> Goal of the exercise:
In the data below, find every line with the word "Depthwise" and copy it out.

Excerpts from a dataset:

__________________________________________________

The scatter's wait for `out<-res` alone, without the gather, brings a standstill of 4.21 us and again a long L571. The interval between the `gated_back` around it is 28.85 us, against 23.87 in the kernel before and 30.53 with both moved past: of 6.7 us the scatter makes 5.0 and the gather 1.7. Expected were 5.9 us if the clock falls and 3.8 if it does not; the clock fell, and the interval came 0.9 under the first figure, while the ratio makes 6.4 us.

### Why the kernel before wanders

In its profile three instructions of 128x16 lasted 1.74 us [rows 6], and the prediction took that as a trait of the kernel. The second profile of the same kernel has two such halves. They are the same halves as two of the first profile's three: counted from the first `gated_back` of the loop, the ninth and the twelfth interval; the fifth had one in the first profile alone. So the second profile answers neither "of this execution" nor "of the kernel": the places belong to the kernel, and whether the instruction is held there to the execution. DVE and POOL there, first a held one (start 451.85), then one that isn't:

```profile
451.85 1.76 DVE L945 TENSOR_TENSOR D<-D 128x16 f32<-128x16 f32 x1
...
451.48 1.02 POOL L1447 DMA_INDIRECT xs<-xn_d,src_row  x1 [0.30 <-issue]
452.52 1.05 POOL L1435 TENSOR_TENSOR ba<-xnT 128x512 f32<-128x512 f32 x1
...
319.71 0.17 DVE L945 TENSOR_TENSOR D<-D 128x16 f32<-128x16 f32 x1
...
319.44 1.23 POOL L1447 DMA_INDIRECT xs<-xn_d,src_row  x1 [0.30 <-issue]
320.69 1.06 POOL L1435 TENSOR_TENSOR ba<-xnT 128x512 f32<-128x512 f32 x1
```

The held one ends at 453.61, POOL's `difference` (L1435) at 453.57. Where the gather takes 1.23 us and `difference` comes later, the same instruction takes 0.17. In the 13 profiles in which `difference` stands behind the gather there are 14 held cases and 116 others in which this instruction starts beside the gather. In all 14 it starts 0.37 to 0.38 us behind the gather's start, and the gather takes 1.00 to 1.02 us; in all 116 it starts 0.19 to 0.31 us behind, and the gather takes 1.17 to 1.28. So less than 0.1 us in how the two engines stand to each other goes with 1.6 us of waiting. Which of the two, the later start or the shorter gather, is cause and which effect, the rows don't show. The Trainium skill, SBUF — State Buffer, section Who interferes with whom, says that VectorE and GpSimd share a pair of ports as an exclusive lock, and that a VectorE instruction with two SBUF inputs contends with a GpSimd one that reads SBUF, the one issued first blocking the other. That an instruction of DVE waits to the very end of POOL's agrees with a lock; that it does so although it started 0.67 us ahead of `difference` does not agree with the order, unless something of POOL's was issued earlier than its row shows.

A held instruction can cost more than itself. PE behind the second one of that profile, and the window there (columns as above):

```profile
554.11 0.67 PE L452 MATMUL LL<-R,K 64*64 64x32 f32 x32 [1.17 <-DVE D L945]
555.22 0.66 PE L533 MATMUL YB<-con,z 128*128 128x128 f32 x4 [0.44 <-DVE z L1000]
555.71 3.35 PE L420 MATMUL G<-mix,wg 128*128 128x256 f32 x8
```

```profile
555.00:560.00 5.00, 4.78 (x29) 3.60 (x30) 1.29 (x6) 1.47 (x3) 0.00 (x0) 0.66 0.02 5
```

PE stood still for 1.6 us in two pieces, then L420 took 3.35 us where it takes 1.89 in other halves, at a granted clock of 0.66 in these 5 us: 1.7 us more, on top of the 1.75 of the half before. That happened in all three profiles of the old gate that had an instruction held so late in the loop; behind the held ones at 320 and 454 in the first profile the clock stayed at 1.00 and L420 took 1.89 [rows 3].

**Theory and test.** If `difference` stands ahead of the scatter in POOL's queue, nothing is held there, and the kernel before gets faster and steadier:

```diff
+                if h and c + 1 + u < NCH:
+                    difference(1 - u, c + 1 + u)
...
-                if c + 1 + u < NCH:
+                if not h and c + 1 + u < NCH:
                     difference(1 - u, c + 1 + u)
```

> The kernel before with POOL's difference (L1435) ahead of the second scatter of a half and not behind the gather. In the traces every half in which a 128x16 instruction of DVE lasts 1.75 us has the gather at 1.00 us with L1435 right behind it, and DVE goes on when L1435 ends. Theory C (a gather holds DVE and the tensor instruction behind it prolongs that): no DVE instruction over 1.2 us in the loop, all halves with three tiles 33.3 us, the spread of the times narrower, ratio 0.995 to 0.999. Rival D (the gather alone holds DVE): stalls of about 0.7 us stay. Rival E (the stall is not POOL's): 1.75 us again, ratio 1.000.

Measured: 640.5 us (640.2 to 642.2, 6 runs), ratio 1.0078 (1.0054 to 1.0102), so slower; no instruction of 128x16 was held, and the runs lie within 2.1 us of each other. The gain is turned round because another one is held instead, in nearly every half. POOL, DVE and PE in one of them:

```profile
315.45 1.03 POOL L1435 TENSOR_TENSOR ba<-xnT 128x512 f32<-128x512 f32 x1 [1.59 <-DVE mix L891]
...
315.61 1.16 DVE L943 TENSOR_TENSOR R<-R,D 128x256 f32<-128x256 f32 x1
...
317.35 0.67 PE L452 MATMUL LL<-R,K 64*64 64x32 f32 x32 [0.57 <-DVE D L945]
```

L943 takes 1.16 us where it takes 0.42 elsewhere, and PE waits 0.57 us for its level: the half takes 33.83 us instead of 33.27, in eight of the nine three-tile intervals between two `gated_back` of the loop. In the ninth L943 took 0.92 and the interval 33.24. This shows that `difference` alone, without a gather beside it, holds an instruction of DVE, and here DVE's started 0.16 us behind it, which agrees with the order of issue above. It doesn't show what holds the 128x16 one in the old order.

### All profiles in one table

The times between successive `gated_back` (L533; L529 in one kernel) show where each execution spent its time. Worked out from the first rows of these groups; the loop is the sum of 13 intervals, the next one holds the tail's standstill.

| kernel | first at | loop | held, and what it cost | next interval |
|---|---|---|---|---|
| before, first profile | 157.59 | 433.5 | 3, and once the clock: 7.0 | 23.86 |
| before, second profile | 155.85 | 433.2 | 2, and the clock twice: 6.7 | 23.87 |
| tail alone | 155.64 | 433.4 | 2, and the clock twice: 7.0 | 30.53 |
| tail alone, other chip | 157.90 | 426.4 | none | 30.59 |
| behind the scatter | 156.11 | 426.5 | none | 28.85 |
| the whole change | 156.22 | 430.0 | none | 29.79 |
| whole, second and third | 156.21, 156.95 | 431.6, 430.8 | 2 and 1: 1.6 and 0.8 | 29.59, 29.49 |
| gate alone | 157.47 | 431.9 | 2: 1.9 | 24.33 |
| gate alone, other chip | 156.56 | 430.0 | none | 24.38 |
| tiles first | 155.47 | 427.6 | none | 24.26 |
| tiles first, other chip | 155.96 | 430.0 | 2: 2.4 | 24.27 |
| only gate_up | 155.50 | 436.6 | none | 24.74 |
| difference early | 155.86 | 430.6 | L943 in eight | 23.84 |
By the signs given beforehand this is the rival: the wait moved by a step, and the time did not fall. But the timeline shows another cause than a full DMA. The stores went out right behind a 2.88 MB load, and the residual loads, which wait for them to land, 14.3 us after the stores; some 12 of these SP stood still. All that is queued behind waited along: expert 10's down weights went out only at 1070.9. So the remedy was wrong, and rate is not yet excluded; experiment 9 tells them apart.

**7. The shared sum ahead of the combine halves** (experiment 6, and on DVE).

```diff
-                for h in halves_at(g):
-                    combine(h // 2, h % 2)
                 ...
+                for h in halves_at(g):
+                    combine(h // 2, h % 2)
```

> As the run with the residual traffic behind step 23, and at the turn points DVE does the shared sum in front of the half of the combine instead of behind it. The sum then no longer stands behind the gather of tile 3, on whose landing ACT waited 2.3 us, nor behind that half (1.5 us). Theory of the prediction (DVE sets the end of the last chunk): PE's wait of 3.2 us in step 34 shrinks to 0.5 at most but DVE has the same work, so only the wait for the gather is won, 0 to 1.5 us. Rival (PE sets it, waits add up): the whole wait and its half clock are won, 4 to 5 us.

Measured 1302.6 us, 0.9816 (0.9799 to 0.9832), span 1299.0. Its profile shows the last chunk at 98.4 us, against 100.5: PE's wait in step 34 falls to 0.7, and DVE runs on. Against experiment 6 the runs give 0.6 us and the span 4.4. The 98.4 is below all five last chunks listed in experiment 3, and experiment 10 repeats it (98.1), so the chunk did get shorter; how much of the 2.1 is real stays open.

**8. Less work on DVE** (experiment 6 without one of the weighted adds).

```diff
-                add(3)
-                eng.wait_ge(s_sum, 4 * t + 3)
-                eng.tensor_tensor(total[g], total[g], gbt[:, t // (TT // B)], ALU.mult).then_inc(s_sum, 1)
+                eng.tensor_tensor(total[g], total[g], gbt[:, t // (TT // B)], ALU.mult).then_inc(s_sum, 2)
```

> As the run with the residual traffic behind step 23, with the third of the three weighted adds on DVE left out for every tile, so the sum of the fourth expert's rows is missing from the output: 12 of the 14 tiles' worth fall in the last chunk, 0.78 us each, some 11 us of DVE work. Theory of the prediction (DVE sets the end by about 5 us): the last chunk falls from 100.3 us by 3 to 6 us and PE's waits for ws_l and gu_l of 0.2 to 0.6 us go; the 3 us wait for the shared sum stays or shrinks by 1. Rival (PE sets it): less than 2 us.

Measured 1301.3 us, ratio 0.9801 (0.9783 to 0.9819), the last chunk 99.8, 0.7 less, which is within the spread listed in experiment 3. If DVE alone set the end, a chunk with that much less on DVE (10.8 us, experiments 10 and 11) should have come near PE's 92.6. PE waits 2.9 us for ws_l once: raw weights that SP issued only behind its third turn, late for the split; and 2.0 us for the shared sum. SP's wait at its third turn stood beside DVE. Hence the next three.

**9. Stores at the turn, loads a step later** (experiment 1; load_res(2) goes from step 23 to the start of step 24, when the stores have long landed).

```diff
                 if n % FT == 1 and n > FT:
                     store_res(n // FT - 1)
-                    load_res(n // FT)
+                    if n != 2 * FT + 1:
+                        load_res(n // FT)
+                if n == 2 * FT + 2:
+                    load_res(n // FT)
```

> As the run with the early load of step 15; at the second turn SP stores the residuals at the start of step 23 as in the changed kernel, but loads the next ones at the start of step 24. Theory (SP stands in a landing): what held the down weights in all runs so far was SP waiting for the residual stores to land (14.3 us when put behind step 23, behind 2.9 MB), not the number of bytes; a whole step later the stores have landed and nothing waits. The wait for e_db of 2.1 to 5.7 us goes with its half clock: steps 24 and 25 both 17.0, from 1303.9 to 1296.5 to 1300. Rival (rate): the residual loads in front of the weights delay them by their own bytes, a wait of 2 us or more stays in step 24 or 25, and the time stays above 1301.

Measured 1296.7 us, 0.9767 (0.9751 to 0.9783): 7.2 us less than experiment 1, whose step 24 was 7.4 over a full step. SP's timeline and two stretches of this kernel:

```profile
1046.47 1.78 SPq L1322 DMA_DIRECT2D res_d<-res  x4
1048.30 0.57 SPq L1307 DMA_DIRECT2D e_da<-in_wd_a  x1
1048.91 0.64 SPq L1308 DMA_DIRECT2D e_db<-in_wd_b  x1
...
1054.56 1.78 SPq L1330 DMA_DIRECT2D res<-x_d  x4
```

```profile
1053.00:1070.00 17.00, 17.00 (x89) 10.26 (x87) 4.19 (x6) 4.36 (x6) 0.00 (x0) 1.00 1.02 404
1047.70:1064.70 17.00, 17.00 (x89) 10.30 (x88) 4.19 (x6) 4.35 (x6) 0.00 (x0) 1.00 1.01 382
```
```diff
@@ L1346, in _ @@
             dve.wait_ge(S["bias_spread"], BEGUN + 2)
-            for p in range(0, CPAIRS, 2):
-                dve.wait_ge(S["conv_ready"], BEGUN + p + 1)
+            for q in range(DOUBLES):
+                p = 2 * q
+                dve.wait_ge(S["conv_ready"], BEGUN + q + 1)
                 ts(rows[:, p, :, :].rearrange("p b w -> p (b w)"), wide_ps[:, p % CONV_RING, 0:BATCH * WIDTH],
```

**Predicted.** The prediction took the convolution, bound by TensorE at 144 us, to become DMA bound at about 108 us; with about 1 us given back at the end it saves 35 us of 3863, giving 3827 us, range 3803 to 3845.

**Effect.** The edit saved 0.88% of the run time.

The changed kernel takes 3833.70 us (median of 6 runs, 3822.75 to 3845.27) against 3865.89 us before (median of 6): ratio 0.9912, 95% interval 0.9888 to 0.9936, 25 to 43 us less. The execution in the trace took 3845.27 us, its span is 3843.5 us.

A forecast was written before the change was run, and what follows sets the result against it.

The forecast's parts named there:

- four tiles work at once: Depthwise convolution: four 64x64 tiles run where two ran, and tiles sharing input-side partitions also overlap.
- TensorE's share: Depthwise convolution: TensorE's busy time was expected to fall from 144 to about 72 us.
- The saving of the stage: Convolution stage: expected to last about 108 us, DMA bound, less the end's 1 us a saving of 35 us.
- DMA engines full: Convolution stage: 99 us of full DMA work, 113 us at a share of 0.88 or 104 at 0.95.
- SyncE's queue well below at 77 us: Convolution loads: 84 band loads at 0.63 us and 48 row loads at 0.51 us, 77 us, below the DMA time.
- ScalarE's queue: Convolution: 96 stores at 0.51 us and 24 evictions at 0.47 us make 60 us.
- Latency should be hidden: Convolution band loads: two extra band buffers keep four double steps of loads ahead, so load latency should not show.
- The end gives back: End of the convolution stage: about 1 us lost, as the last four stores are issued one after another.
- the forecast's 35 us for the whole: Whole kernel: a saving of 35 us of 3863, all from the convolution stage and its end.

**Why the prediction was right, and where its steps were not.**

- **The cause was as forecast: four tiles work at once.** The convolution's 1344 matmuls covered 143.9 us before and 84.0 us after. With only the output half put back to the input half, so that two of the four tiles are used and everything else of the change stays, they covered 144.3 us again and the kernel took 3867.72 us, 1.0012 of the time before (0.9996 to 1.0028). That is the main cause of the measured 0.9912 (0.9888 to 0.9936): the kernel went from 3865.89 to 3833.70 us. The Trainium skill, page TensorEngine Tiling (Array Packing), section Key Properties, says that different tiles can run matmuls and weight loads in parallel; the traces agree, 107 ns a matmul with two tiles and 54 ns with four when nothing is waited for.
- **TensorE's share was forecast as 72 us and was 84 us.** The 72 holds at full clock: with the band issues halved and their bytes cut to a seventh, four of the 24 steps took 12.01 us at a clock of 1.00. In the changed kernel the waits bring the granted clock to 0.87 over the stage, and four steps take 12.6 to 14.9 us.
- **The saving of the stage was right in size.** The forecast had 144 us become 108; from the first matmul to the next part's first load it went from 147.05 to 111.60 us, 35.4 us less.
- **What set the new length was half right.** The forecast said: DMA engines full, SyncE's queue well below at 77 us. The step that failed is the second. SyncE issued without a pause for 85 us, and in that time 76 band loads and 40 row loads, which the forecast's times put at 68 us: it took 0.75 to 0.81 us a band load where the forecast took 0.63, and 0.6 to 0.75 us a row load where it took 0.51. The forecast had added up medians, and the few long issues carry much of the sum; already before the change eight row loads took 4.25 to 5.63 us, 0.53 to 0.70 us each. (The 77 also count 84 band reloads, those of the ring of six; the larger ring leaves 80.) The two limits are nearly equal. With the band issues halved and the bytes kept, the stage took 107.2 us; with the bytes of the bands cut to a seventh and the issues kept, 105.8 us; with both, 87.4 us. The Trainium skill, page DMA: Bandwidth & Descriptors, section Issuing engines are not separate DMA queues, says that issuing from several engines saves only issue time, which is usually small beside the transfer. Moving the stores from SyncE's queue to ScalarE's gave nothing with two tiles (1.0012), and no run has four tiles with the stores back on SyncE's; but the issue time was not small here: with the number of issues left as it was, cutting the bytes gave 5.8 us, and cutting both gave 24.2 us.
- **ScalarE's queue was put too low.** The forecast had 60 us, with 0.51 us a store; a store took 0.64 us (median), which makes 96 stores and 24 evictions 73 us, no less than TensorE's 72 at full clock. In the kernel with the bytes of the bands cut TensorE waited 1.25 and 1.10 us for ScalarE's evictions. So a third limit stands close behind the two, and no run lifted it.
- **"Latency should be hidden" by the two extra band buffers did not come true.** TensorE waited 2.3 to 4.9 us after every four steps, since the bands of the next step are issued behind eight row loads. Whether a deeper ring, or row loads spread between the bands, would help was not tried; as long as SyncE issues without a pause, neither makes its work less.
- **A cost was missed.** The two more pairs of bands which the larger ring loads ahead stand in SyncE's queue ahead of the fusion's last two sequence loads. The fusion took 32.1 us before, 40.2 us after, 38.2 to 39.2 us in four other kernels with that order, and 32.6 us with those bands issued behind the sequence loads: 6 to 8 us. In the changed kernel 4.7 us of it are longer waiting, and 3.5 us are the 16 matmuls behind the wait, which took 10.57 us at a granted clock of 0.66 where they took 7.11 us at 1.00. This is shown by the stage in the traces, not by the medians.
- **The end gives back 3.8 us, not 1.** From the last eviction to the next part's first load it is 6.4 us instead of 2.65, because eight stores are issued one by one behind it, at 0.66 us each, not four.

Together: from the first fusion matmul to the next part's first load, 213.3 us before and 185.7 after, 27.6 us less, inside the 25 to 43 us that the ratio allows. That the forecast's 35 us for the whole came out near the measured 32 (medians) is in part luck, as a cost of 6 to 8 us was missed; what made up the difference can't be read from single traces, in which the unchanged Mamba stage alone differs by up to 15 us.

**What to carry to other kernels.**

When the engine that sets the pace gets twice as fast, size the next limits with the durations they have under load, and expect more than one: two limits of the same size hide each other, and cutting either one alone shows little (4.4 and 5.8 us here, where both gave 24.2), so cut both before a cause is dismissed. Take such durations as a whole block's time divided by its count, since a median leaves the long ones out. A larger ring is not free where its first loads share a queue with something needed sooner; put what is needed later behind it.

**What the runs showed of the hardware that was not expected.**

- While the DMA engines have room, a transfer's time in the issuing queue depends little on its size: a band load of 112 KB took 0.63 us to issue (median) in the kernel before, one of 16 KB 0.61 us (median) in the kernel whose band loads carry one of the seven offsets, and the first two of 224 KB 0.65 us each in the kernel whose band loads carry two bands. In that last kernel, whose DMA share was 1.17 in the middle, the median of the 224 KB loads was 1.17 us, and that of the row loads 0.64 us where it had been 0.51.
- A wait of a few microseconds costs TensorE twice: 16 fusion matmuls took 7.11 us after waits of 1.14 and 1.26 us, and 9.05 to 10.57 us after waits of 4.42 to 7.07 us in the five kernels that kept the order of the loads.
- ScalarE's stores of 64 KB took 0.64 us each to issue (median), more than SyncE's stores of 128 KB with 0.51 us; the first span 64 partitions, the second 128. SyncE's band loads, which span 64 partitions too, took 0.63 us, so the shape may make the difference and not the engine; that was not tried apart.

__________________________________________________

> Solution to the exercise:
- four tiles work at once: Depthwise convolution: four 64x64 tiles run where two ran, and tiles sharing input-side partitions also overlap.
- TensorE's share: Depthwise convolution: TensorE's busy time was expected to fall from 144 to about 72 us.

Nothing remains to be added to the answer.